> [PROVIDED RECORDS]:
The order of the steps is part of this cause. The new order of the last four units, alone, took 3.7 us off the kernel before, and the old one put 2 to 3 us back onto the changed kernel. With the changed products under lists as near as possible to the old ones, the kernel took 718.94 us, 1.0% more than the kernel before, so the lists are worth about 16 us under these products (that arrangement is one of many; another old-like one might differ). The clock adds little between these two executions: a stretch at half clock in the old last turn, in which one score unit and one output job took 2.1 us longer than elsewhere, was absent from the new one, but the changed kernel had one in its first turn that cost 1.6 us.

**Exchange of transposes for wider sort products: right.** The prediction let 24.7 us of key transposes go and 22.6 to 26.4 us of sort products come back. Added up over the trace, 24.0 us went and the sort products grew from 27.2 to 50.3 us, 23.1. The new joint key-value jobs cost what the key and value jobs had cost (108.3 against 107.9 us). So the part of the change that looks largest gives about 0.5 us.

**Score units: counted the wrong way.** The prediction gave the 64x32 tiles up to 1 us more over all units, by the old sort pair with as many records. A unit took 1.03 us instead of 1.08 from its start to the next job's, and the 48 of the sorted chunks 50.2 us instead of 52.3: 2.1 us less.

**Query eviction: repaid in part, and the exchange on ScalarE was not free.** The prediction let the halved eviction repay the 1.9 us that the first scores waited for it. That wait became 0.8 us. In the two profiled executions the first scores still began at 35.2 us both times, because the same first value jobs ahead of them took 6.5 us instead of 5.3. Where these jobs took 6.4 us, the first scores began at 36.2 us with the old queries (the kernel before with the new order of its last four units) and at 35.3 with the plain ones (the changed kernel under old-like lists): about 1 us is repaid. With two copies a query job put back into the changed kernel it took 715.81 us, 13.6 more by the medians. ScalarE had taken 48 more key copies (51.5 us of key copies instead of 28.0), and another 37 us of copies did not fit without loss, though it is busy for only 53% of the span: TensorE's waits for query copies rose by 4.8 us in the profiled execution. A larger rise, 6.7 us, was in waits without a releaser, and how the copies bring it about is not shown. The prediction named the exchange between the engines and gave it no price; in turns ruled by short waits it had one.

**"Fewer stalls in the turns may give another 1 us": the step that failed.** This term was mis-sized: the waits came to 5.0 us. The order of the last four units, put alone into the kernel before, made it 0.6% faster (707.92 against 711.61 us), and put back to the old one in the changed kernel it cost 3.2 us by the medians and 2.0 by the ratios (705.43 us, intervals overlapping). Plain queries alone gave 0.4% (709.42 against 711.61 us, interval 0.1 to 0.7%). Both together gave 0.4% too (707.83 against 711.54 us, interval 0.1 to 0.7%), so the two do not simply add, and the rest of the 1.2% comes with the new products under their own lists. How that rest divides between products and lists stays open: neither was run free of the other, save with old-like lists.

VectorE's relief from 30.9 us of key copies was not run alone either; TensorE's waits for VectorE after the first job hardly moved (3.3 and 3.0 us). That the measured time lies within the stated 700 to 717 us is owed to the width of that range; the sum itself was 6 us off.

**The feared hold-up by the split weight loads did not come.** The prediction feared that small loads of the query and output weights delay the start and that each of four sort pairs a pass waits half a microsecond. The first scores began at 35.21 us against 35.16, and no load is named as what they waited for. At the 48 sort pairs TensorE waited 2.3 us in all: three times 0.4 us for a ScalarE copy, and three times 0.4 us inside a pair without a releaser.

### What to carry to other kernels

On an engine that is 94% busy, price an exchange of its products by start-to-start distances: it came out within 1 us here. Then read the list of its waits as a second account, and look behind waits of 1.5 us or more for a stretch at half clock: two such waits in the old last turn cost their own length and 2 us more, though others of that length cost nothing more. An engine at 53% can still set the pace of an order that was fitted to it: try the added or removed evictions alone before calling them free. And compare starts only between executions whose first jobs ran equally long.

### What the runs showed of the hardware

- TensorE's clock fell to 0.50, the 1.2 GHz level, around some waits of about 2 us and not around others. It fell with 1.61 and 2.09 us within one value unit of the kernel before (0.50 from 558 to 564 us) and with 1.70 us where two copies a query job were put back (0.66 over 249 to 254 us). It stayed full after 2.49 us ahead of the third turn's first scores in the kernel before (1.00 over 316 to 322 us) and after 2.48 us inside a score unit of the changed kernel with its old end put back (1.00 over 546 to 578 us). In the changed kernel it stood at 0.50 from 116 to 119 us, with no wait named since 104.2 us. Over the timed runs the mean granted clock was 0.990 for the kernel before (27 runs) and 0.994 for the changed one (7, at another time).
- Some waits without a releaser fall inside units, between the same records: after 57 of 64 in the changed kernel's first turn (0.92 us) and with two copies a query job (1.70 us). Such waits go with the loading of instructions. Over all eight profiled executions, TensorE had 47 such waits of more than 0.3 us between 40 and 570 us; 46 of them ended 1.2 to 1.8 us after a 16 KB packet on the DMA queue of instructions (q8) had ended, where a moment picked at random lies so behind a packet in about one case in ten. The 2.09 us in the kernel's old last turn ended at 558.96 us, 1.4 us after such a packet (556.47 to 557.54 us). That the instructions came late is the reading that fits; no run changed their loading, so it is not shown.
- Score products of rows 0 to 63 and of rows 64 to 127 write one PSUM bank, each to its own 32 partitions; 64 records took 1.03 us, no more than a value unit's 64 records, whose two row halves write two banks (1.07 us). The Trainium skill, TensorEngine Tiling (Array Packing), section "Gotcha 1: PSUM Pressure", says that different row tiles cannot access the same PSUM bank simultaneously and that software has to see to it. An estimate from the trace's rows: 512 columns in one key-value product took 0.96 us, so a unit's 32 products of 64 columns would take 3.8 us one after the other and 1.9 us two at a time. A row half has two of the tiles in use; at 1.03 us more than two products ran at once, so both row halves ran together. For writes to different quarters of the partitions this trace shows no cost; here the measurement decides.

> [WHAT YOU HAVE TO DO]: Exactly repeat the lines running from the top of the listing to the line bearing "2.1 us less.", both of those lines included, and only them.

> [WRITTEN SOLUTION]:
The order of the steps is part of this cause. The new order of the last four units, alone, took 3.7 us off the kernel before, and the old one put 2 to 3 us back onto the changed kernel. With the changed products under lists as near as possible to the old ones, the kernel took 718.94 us, 1.0% more than the kernel before, so the lists are worth about 16 us under these products (that arrangement is one of many; another old-like one might differ). The clock adds little between these two executions: a stretch at half clock in the old last turn, in which one score unit and one output job took 2.1 us longer than elsewhere, was absent from the new one, but the changed kernel had one in its first turn that cost 1.6 us.

**Exchange of transposes for wider sort products: right.** The prediction let 24.7 us of key transposes go and 22.6 to 26.4 us of sort products come back. Added up over the trace, 24.0 us went and the sort products grew from 27.2 to 50.3 us, 23.1. The new joint key-value jobs cost what the key and value jobs had cost (108.3 against 107.9 us). So the part of the change that looks largest gives about 0.5 us.

**Score units: counted the wrong way.** The prediction gave the 64x32 tiles up to 1 us more over all units, by the old sort pair with as many records. A unit took 1.03 us instead of 1.08 from its start to the next job's, and the 48 of the sorted chunks 50.2 us instead of 52.3: 2.1 us less.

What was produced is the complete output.